▶ AIM OF THE EXERCISE
Starting with the first line of the data that follows, transcribe every line verbatim until the line containing "blocks, AX.XY, ALU.max).then_inc(maxima, 1)" has been transcribed.
___ DATASET
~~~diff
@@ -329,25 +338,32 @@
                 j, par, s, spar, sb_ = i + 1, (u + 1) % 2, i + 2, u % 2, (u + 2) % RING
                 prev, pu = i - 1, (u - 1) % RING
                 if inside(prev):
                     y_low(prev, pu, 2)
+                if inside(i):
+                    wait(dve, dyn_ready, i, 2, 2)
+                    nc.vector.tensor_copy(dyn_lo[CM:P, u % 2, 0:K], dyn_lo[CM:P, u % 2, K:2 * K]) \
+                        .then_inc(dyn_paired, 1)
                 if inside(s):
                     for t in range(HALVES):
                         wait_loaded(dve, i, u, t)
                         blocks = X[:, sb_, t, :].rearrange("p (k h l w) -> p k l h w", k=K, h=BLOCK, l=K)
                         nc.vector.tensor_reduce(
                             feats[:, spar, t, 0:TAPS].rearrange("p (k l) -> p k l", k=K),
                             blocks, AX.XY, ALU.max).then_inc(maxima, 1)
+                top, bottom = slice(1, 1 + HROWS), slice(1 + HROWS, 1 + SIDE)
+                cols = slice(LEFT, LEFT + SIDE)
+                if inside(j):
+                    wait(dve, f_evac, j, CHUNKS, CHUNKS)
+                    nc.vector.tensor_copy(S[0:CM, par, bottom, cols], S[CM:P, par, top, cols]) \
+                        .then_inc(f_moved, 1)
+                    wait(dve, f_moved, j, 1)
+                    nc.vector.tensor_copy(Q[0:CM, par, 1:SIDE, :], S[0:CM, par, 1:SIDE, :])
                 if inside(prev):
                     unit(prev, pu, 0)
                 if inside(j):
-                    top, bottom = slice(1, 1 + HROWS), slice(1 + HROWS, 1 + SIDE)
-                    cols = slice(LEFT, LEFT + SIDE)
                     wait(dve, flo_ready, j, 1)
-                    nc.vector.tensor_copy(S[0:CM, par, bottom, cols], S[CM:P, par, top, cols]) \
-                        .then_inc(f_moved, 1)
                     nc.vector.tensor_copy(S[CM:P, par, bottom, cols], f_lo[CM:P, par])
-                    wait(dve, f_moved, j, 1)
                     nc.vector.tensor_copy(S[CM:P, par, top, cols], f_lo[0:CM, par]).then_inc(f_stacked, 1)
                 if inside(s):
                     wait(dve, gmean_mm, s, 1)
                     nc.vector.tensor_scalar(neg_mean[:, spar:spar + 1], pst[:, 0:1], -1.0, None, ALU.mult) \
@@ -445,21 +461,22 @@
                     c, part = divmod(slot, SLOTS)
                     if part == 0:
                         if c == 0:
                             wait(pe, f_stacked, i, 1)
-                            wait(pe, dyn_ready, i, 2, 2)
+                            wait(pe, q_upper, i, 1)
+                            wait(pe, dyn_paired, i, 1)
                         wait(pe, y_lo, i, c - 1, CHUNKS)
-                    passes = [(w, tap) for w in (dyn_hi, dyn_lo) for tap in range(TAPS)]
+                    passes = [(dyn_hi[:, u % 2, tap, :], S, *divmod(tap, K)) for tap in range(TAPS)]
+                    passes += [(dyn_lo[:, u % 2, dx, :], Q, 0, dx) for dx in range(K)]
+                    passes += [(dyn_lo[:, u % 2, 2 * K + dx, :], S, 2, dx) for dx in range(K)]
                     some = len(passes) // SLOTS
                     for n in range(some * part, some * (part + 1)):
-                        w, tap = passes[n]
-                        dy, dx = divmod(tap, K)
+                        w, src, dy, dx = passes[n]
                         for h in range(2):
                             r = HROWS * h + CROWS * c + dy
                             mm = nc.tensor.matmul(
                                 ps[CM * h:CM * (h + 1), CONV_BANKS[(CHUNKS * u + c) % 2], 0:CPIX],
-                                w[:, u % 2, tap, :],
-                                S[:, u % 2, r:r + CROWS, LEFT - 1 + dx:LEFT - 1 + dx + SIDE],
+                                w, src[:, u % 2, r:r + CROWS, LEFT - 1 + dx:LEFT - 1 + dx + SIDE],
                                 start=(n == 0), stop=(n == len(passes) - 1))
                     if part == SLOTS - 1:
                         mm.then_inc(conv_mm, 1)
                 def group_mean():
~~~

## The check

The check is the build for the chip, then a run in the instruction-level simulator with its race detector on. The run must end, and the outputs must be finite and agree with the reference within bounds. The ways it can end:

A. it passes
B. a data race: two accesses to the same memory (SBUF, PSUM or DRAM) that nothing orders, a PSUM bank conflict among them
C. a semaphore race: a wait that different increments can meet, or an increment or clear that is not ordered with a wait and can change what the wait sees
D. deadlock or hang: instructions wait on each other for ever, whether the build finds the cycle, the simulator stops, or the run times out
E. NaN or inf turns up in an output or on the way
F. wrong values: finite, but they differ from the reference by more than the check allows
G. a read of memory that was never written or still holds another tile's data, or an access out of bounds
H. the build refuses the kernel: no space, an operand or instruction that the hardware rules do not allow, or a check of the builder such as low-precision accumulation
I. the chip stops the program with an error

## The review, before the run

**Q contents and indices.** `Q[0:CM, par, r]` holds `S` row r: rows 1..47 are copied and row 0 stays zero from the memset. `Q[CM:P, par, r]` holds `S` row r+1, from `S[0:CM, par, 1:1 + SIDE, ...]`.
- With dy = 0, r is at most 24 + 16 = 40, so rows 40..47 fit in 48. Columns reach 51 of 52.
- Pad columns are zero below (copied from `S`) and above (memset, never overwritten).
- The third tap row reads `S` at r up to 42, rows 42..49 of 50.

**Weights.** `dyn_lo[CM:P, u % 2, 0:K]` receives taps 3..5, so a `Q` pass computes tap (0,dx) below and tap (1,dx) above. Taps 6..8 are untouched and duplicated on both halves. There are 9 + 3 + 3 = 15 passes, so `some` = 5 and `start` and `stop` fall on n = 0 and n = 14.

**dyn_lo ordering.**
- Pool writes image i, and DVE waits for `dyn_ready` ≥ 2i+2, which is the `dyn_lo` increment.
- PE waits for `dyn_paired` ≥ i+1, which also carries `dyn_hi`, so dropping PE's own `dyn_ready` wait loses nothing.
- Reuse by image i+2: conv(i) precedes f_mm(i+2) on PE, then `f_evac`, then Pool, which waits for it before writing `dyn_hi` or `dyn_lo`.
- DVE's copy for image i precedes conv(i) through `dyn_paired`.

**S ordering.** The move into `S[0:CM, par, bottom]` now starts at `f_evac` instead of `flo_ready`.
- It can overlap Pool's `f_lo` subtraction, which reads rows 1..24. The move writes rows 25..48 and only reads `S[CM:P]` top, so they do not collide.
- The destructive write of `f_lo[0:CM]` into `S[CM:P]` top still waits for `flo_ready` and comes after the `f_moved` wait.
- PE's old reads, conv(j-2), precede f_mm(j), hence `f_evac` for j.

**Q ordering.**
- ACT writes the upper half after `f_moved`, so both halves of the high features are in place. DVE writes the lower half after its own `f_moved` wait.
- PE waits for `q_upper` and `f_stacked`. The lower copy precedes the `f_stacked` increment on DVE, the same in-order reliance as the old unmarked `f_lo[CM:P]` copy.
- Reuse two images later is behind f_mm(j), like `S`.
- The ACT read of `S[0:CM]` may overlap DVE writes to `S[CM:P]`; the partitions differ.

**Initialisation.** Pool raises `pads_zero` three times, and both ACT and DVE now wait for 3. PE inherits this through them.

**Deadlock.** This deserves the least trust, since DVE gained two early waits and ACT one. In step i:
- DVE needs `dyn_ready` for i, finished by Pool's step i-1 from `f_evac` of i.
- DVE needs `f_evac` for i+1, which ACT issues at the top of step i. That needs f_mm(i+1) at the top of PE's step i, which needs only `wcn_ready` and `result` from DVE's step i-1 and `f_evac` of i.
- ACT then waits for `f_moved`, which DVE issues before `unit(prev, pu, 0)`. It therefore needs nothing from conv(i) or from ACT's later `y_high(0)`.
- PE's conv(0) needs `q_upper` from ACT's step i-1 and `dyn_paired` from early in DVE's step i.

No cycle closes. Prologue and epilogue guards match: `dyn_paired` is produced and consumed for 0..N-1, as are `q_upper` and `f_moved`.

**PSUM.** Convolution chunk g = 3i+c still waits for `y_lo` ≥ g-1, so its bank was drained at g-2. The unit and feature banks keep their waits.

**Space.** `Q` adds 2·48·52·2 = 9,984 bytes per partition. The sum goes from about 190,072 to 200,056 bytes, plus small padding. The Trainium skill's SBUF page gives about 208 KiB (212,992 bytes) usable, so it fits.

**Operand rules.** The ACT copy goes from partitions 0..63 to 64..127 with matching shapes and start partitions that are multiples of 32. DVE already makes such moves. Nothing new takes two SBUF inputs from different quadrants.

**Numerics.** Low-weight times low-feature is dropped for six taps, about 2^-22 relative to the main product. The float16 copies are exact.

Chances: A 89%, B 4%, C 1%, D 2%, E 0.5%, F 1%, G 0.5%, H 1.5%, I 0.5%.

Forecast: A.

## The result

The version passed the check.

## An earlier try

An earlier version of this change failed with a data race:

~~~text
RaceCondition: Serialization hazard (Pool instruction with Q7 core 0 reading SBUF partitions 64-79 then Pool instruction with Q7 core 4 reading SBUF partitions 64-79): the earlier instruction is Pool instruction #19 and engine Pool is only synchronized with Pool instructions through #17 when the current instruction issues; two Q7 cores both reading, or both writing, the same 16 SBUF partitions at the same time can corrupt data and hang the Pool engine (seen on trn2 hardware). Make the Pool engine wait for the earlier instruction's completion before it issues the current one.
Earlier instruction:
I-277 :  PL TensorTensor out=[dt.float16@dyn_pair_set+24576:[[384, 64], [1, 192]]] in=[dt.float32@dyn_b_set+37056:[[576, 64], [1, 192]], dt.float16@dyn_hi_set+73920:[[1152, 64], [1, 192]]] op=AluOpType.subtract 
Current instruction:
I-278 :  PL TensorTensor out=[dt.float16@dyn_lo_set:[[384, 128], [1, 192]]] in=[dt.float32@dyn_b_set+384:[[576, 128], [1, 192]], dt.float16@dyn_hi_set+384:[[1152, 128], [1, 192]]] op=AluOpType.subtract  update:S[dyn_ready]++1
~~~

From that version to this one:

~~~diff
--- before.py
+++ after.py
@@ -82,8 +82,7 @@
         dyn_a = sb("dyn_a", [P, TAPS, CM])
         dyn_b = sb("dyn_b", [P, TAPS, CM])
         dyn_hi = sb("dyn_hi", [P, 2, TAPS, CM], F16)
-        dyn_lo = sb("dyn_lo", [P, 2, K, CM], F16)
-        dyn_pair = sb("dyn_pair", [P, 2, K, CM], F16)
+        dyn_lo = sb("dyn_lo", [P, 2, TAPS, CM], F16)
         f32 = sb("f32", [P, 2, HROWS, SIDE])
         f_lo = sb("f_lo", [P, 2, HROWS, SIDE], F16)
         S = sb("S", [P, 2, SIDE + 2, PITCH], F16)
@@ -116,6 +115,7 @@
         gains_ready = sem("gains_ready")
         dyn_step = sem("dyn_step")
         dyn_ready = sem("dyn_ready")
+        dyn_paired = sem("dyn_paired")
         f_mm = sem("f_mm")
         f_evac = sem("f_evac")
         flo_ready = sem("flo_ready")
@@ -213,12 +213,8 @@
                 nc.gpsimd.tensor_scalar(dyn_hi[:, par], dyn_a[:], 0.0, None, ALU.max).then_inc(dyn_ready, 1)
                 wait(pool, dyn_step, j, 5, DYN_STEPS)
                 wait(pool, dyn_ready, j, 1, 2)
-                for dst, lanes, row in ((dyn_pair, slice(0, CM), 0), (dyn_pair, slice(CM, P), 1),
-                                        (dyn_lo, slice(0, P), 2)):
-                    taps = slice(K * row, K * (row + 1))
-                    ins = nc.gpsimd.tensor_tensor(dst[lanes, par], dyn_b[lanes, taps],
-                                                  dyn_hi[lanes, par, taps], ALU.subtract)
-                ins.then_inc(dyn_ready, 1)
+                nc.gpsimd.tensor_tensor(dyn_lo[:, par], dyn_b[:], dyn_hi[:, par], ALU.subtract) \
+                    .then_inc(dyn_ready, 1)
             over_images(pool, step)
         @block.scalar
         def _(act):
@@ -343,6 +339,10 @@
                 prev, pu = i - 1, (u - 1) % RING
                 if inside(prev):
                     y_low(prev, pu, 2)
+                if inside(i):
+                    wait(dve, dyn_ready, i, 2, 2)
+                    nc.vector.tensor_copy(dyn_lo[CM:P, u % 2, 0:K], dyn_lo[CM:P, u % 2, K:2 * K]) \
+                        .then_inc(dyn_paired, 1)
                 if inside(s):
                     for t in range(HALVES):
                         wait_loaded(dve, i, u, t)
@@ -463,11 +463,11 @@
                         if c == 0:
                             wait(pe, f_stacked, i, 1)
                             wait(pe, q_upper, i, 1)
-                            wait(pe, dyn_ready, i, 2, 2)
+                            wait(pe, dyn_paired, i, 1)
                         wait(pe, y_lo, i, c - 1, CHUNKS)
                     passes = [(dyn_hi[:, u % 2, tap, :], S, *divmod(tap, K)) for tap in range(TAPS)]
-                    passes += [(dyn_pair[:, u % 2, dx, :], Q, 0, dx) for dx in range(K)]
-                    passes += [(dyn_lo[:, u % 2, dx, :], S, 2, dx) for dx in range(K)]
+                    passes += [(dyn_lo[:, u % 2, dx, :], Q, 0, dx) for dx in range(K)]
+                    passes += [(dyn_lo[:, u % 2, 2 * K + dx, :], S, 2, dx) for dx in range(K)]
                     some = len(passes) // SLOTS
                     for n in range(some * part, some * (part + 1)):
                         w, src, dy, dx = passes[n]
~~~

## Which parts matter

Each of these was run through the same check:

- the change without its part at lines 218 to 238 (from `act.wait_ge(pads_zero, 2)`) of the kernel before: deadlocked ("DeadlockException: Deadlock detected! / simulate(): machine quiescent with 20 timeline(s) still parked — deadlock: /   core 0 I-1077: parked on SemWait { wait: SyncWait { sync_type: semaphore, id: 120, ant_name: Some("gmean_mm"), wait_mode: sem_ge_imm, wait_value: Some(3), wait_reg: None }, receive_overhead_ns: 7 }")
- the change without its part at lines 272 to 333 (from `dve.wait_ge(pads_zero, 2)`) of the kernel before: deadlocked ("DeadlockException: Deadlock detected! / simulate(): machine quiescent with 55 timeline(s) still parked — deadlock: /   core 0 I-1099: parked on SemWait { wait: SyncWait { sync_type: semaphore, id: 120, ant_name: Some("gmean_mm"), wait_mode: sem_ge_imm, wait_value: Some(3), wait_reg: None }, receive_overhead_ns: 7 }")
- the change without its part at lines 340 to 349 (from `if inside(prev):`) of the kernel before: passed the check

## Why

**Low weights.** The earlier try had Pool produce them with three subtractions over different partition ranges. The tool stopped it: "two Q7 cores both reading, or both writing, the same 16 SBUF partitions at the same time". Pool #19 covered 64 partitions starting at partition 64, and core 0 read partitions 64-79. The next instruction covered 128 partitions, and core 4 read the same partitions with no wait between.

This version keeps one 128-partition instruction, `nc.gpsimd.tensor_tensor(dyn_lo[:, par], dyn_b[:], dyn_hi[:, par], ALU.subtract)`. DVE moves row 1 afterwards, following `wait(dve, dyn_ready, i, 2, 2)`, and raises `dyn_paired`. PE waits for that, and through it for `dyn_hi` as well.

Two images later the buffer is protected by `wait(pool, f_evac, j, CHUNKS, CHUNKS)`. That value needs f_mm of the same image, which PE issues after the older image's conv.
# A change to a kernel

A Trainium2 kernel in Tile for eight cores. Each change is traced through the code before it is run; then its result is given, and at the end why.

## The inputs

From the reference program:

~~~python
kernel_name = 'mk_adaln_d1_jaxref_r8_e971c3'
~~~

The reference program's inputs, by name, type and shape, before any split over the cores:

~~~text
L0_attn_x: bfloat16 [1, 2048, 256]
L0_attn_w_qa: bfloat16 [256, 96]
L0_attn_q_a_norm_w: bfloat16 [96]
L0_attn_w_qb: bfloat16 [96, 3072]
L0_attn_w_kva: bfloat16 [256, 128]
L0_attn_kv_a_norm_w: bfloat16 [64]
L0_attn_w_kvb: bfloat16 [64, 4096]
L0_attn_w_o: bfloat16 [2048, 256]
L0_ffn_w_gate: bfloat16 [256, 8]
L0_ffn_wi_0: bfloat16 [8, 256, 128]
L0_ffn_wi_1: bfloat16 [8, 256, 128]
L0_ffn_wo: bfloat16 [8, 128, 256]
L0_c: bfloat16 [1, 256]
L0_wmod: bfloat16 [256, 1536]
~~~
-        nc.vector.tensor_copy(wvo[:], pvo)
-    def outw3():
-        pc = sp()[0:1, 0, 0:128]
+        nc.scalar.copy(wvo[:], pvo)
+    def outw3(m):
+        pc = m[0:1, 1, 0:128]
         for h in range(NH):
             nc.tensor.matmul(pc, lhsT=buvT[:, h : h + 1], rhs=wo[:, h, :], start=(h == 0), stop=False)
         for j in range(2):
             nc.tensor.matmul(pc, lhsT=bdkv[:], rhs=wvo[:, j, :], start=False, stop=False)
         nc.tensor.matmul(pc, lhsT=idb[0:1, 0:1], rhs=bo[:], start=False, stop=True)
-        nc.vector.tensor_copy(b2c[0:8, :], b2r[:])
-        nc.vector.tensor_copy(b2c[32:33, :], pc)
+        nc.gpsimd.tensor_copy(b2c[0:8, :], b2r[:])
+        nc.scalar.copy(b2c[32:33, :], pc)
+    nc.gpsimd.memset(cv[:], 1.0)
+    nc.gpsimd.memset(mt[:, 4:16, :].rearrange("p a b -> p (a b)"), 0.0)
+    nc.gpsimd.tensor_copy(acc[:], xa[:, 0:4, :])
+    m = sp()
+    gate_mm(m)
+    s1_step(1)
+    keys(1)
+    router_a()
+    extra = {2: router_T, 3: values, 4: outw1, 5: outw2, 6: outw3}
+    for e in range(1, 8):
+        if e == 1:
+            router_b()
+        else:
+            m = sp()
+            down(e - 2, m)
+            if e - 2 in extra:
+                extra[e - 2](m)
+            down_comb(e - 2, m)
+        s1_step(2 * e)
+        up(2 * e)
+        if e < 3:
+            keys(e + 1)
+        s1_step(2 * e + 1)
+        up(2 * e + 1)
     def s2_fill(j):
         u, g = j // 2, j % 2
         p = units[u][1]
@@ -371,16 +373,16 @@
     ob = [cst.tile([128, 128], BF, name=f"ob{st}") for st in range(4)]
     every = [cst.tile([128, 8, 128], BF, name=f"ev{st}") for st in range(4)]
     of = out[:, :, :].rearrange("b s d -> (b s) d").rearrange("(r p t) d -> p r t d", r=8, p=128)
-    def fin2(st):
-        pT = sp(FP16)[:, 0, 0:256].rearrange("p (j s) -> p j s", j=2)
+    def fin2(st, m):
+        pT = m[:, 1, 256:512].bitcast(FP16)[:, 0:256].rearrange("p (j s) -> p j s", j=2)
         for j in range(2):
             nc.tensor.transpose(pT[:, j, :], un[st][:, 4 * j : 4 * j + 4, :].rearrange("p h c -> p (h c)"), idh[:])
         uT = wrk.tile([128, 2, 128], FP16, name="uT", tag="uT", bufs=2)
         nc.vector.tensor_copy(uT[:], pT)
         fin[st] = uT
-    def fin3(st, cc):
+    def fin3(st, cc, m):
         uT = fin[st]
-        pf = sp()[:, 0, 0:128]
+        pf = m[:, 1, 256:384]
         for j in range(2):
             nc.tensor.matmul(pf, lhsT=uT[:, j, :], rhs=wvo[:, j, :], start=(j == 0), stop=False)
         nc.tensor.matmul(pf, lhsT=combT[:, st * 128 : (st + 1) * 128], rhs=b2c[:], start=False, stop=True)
______
▶ REPLY TO THE TASK
~~~diff
@@ -329,25 +338,32 @@
                 j, par, s, spar, sb_ = i + 1, (u + 1) % 2, i + 2, u % 2, (u + 2) % RING
                 prev, pu = i - 1, (u - 1) % RING
                 if inside(prev):
                     y_low(prev, pu, 2)
+                if inside(i):
+                    wait(dve, dyn_ready, i, 2, 2)
+                    nc.vector.tensor_copy(dyn_lo[CM:P, u % 2, 0:K], dyn_lo[CM:P, u % 2, K:2 * K]) \
+                        .then_inc(dyn_paired, 1)
                 if inside(s):
                     for t in range(HALVES):
                         wait_loaded(dve, i, u, t)
                         blocks = X[:, sb_, t, :].rearrange("p (k h l w) -> p k l h w", k=K, h=BLOCK, l=K)
                         nc.vector.tensor_reduce(
                             feats[:, spar, t, 0:TAPS].rearrange("p (k l) -> p k l", k=K),
                             blocks, AX.XY, ALU.max).then_inc(maxima, 1)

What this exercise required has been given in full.